In today’s health & fitness digest:
- Iron supplementation shown to boost mental performance in women without iron anaemia
- High fat dairy “beats” low fat dairy in lowering blood pressure, triglycerides and VLDL Cholesterol
- Blood levels of Omega 3 affect your risk of depression
- Yet another study that demonstrates that you don’t need to take sodium for hot/humid endurance races
Iron supplementation shown to boost mental performance in women without iron anaemia
While many of us are aware of the impact of anaemia (a common problem for women) on mental and physical function, what is interesting in this new research from the Journal of Nutrition is that even “mild iron deficiency” seems to have a significant impact on young women, even in the absence of anaemia. In fact, the study involving 127 women age 18-35 demonstrated a strong correlation between iron status and attention, faster reaction time, self-control and planning ability.
So it’s a good idea to get tested and supplement if needed. Do NOT exceed recommended dosage, and do NOT supplement if you don’t have any deficiency. That same study showed that there is no further improvement once the deficiency is corrected, and too much iron can have a number of deleterious effects on women’s health.

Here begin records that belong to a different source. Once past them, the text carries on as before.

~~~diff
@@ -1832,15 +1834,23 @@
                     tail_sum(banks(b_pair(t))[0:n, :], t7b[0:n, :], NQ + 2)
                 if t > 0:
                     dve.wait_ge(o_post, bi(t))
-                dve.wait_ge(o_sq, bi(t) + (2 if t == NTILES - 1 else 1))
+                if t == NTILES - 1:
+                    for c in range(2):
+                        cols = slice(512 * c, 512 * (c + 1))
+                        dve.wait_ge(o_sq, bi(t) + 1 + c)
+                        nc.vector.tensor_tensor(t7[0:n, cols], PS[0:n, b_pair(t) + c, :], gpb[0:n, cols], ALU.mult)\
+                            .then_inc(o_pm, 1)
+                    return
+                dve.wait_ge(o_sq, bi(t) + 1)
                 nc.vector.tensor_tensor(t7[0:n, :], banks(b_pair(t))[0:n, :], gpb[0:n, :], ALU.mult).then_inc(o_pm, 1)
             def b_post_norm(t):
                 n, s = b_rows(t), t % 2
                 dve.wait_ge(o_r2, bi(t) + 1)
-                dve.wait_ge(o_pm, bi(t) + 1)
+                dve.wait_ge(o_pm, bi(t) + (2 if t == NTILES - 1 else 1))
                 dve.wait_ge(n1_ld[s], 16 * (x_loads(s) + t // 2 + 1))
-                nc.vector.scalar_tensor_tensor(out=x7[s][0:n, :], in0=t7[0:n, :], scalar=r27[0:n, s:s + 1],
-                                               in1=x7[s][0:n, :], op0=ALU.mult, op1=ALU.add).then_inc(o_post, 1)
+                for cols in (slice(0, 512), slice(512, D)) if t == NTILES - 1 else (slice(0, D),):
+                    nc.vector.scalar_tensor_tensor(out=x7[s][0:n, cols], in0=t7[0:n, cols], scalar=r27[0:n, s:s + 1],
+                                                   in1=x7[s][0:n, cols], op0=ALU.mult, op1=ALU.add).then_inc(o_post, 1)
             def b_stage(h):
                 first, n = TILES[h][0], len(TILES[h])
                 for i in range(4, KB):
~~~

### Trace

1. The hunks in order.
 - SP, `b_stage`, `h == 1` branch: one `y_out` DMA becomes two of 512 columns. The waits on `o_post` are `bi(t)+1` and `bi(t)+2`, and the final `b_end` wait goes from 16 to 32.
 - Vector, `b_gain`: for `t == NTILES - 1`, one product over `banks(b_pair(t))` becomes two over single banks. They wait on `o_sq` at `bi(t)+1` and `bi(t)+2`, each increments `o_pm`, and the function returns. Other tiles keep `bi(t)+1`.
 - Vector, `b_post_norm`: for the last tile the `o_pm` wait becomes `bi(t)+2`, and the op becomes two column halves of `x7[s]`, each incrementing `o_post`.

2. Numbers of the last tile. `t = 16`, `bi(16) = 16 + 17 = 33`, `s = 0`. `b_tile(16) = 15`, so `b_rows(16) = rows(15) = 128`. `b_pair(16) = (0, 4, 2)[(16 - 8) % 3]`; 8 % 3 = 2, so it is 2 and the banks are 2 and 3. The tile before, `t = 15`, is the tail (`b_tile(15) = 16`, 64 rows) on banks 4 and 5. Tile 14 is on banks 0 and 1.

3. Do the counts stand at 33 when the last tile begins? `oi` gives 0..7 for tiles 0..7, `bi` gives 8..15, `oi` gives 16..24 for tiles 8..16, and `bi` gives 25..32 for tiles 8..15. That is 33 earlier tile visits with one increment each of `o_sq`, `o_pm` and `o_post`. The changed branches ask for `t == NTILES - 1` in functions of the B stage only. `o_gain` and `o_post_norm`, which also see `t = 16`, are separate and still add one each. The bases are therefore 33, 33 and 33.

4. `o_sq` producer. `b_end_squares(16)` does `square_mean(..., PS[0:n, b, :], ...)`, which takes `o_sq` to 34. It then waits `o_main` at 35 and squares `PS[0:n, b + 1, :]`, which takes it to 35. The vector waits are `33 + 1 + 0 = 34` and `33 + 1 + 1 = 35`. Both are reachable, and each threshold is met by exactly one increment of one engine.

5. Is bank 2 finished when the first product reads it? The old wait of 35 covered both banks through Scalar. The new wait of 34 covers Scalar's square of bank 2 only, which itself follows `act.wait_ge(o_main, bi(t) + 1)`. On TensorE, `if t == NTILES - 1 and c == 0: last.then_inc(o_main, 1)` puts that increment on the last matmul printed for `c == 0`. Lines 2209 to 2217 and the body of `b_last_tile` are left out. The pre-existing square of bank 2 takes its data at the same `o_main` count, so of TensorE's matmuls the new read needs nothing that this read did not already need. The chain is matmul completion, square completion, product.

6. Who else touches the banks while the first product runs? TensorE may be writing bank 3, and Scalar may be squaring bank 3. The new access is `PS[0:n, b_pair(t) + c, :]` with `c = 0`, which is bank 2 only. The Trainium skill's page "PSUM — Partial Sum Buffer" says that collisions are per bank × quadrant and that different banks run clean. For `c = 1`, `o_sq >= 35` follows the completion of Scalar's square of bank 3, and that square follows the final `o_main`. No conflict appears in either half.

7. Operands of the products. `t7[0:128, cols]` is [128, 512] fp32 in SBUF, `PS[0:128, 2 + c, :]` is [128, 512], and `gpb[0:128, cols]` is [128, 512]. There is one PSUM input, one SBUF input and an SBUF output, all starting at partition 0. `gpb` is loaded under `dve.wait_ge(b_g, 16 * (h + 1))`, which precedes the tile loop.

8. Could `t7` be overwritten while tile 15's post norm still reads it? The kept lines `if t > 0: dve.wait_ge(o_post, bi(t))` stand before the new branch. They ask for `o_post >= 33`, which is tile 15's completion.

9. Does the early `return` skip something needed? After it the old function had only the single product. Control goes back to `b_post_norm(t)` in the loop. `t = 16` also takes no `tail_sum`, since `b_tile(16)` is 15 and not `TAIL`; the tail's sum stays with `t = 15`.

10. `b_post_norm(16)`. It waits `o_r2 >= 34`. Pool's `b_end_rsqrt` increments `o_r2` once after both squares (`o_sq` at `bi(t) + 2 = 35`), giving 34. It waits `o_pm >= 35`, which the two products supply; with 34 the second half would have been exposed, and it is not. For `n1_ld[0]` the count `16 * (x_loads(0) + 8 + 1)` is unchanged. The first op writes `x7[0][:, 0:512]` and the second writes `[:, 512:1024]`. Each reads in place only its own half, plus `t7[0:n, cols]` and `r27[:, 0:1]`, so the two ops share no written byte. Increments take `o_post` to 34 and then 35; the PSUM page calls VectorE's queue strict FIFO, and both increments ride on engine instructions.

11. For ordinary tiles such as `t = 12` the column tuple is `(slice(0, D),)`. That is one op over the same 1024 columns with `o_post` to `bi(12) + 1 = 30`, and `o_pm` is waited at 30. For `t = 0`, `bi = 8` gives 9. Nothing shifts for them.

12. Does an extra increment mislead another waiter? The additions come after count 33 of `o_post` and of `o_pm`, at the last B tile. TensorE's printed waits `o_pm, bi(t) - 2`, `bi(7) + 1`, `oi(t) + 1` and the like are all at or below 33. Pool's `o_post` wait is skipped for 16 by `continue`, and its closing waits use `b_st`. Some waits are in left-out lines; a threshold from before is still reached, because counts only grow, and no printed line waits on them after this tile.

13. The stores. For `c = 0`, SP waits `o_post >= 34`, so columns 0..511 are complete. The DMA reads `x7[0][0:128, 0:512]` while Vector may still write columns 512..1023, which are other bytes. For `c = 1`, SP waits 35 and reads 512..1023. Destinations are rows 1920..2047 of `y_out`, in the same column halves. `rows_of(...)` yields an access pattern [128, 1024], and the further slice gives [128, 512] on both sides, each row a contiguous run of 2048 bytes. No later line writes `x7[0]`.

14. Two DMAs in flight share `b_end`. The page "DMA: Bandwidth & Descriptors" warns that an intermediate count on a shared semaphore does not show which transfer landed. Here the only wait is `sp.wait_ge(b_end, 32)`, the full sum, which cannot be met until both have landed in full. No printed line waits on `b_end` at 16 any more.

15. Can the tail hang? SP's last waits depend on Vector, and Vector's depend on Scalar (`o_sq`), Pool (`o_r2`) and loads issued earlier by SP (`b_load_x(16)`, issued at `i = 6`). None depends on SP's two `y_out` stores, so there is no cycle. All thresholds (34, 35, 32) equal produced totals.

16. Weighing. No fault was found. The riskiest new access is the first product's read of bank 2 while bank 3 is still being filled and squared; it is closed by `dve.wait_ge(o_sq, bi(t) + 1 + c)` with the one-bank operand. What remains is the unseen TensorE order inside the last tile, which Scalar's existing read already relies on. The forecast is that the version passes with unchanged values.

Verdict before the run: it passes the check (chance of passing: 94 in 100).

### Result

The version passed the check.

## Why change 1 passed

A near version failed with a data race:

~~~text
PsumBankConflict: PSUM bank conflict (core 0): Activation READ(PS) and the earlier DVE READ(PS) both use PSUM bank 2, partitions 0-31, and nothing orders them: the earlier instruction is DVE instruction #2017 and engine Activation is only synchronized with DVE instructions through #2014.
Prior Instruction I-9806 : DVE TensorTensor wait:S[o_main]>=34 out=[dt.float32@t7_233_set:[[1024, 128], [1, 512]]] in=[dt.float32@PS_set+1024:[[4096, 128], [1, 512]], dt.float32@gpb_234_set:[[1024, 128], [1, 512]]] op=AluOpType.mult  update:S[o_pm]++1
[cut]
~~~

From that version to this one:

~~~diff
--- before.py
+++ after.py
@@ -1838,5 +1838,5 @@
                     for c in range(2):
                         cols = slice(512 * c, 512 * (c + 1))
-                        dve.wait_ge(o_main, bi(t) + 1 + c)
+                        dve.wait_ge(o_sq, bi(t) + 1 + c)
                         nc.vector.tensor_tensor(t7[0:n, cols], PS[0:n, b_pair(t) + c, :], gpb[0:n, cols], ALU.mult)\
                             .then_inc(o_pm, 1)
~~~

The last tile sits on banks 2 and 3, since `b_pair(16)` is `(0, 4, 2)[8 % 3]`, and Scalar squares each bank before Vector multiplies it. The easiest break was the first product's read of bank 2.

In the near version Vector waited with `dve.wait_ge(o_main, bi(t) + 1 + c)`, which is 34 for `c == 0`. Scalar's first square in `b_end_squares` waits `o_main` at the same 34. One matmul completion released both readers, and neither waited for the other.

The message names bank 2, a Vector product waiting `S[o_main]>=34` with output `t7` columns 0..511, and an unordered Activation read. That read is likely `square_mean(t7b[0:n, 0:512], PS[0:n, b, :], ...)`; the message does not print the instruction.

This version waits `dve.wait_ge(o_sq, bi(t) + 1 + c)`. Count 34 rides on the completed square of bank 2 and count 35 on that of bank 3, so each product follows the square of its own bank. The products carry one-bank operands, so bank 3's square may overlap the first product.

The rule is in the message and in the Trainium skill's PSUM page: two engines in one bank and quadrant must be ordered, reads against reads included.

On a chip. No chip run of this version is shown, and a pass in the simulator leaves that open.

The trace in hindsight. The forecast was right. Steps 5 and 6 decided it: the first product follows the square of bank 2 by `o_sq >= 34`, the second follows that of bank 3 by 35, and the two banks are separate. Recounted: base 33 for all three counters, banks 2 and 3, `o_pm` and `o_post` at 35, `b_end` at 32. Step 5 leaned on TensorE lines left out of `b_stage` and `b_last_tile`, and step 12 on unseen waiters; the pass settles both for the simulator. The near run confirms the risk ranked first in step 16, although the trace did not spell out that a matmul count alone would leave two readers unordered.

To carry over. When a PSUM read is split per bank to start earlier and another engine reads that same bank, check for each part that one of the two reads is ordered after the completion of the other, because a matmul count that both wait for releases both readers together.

High fat dairy “beats” low fat dairy in lowering blood pressure, triglycerides and VLDL Cholesterol
The DASH diet is the “standard diet” recommended by doctors, dieticians and health practitioners to fight high blood pressure. The diet is high in fruit, vegetables, and low-fat dairy. HOWEVER, as this study from the American Journal of Clinical Nutrition demonstrates, a DASH-like diet which replaces low-fat dairy with regular (high fat) dairy not only performed equally well in terms of lowering blood pressure, but in fact performed even BETTER when it came to lowering both triglycerides and VLDL (the “real” bad cholesterol).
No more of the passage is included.